Task directions:
Print this span of the material below exactly: the line with "### What did the runs show of the hardware?", the line with "- A DMA that", and every line between them, but nothing else.

· · ·

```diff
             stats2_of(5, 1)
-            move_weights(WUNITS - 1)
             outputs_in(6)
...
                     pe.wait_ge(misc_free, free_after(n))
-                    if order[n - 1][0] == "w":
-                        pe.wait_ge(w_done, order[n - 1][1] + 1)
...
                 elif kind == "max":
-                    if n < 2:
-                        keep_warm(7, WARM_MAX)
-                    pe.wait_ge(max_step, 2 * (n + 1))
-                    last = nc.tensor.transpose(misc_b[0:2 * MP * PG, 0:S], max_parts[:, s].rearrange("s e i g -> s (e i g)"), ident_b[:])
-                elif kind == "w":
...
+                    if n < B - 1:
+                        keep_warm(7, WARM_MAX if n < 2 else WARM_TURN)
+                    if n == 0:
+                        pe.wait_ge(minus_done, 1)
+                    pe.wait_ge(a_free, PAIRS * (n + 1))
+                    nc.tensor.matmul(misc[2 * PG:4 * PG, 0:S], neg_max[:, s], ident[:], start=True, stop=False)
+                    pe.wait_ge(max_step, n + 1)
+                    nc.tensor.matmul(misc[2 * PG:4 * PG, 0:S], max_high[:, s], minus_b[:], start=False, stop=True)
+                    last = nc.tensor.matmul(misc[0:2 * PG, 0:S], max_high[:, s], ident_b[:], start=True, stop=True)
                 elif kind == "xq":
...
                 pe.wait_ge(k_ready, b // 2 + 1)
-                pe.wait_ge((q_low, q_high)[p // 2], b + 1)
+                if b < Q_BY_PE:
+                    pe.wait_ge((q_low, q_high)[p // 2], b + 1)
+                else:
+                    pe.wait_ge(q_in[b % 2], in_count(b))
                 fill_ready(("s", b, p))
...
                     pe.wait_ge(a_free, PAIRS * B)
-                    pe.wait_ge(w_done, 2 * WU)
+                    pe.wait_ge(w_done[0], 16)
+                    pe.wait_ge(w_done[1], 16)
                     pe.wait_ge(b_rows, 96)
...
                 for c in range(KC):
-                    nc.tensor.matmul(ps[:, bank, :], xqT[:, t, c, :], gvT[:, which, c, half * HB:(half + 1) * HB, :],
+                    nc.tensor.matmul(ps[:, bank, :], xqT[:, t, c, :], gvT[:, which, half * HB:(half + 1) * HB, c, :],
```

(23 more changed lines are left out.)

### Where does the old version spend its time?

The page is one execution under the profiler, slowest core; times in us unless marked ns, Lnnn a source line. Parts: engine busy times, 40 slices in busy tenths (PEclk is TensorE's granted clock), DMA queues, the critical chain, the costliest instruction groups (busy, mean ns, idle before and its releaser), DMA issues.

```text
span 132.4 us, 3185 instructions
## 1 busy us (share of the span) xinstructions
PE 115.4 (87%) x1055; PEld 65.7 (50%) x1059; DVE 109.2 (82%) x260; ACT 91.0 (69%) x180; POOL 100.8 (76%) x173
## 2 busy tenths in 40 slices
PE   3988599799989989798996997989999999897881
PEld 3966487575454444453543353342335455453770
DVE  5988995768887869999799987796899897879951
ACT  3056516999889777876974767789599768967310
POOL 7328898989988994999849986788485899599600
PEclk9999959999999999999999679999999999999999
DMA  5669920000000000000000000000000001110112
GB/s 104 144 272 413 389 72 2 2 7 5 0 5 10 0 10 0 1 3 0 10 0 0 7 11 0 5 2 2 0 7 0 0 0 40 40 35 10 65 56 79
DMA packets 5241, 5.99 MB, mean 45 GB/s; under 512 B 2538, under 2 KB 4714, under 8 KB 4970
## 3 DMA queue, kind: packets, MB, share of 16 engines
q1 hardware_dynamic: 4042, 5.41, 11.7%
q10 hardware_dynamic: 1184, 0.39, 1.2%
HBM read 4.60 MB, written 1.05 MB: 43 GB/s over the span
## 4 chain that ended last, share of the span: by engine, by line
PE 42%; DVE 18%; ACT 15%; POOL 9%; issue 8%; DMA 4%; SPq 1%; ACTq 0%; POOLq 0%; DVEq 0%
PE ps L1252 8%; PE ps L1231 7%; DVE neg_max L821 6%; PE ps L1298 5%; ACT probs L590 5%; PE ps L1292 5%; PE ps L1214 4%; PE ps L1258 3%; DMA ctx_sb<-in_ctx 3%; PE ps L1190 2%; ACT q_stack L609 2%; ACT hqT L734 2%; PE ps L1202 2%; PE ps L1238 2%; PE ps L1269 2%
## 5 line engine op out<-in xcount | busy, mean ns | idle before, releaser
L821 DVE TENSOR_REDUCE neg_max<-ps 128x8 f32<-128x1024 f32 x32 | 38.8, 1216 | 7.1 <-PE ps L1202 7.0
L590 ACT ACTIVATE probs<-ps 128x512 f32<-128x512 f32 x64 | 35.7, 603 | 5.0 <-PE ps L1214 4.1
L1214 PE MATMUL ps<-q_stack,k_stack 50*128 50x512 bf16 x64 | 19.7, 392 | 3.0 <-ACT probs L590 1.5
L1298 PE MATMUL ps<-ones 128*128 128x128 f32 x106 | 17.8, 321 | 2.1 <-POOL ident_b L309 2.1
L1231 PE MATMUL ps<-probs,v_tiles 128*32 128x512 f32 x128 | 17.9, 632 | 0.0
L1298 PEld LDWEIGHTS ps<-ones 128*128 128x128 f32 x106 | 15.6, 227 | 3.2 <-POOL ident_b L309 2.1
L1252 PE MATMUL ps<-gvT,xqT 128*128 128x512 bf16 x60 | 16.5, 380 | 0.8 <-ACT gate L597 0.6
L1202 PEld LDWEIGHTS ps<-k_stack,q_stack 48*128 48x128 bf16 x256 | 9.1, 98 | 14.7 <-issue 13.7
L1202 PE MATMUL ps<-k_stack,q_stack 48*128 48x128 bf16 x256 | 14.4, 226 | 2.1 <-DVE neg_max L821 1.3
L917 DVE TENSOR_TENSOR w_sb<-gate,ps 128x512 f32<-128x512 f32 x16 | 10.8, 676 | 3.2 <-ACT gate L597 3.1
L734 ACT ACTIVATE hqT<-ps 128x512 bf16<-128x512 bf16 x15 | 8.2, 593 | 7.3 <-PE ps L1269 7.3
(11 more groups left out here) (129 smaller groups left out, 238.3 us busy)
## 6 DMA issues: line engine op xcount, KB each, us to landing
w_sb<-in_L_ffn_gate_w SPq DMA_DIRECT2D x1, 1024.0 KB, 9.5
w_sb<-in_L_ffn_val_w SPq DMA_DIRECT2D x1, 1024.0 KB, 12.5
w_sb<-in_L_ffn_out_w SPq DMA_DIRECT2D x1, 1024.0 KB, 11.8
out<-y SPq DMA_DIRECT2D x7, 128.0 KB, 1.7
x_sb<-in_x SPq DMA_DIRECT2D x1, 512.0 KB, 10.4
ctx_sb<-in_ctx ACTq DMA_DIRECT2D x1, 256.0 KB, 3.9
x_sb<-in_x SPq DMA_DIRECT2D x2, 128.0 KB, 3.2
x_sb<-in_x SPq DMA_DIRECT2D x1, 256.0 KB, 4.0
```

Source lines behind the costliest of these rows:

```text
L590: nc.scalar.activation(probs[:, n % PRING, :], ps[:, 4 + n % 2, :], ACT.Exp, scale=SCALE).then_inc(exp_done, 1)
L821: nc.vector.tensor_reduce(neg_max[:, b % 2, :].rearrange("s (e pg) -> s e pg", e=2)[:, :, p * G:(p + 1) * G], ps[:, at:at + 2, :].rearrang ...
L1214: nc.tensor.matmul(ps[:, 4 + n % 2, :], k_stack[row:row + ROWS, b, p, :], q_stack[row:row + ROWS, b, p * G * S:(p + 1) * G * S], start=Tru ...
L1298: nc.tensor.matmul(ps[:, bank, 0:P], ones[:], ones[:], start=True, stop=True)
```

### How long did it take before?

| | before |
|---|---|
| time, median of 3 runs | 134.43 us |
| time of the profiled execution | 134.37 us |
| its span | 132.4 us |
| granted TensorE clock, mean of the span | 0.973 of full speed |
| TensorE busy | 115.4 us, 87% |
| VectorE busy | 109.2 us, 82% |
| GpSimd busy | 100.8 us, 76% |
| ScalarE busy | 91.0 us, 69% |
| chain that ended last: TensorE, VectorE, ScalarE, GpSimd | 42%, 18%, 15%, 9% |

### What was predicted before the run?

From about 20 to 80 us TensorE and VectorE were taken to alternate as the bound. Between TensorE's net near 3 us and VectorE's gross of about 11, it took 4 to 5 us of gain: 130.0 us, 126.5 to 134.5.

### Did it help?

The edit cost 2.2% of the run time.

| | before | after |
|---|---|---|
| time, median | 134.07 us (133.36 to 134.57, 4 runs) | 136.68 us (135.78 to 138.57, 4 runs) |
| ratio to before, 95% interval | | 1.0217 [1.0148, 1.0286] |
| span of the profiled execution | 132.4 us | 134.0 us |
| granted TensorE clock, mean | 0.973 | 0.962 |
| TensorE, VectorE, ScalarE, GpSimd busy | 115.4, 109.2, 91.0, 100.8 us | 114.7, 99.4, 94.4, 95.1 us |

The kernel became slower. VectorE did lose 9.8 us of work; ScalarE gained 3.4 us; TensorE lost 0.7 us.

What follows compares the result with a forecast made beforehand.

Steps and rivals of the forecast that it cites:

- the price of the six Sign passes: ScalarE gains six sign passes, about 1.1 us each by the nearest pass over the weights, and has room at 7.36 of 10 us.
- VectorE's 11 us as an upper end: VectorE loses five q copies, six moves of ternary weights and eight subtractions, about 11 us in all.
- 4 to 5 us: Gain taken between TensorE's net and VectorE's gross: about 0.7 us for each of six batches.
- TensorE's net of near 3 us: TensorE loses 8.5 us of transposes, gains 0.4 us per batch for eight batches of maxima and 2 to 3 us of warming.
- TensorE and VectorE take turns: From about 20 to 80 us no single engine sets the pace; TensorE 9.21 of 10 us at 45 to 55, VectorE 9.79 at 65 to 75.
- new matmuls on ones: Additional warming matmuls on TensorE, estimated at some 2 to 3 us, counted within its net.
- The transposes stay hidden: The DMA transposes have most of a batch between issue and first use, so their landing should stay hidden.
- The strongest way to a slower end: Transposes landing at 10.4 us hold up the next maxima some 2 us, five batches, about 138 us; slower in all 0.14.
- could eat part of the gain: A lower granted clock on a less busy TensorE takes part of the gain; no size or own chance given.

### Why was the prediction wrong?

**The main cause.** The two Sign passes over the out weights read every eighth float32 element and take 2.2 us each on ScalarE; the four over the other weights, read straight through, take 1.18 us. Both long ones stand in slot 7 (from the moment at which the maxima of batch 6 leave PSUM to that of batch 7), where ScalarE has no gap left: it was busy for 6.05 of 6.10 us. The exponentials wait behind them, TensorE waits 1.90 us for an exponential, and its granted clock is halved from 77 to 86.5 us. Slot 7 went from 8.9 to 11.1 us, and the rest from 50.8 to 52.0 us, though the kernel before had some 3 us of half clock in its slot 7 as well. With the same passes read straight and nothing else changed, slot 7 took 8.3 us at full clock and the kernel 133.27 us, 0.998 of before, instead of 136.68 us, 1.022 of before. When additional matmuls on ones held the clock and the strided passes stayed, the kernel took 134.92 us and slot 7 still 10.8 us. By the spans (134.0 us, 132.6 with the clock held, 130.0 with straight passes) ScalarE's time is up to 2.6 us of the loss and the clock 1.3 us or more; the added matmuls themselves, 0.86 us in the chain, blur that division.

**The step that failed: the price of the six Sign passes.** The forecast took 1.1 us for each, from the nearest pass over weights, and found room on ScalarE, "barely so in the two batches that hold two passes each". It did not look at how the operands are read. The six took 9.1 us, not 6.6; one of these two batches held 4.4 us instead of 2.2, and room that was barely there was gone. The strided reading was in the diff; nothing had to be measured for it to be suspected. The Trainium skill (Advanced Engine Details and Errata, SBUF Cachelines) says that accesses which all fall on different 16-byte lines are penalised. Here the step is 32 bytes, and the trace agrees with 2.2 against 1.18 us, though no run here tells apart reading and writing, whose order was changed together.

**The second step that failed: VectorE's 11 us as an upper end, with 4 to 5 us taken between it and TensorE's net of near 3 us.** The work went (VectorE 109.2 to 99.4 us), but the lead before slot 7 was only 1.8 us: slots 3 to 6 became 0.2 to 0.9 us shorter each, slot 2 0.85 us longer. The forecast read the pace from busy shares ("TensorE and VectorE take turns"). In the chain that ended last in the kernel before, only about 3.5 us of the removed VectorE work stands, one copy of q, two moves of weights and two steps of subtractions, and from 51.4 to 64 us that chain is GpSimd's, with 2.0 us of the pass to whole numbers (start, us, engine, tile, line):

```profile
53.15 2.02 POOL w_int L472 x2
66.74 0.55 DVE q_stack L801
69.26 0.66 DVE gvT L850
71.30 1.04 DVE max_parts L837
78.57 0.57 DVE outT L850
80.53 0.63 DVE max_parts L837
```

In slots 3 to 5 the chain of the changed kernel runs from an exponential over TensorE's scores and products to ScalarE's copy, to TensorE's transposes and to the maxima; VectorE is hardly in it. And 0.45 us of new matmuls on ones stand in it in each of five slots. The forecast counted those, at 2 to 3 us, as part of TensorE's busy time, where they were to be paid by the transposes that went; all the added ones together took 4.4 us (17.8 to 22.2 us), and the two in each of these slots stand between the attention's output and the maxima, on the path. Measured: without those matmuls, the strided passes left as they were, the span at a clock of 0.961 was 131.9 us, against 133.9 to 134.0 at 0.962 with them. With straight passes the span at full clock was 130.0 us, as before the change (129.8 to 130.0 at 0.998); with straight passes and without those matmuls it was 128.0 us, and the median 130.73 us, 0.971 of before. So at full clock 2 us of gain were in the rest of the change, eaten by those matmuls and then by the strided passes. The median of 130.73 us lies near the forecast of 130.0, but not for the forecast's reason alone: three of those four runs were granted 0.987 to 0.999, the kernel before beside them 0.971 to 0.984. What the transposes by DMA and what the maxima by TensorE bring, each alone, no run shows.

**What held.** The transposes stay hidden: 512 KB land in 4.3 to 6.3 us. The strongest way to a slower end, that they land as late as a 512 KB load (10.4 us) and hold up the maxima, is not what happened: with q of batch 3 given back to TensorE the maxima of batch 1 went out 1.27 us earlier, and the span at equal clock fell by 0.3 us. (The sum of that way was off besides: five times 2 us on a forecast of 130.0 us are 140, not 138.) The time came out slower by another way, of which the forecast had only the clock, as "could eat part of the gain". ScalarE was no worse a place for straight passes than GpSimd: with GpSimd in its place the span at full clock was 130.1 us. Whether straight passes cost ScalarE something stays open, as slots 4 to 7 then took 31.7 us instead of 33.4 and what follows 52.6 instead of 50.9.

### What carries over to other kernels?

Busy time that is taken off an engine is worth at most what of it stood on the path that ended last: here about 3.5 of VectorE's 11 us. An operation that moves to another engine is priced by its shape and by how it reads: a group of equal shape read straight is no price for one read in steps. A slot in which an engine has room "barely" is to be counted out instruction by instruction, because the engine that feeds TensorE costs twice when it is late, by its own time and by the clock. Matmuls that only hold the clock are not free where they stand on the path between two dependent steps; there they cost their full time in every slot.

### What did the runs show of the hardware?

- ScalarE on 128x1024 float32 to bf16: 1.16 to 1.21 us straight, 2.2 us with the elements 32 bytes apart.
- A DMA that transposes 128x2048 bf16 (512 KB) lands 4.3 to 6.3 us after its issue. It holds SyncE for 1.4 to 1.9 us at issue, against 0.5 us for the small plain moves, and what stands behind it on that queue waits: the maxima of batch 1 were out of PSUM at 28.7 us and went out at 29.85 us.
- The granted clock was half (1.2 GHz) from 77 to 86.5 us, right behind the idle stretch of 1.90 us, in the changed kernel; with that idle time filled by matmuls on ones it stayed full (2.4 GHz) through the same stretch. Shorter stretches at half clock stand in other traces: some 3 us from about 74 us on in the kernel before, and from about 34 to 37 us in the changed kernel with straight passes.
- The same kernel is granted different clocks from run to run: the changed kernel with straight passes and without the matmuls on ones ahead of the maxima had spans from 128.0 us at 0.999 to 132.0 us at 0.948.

· · ·

Written answer:
### What did the runs show of the hardware?

- ScalarE on 128x1024 float32 to bf16: 1.16 to 1.21 us straight, 2.2 us with the elements 32 bytes apart.
- A DMA that transposes 128x2048 bf16 (512 KB) lands 4.3 to 6.3 us after its issue. It holds SyncE for 1.4 to 1.9 us at issue, against 0.5 us for the small plain moves, and what stands behind it on that queue waits: the maxima of batch 1 were out of PSUM at 28.7 us and went out at 29.85 us.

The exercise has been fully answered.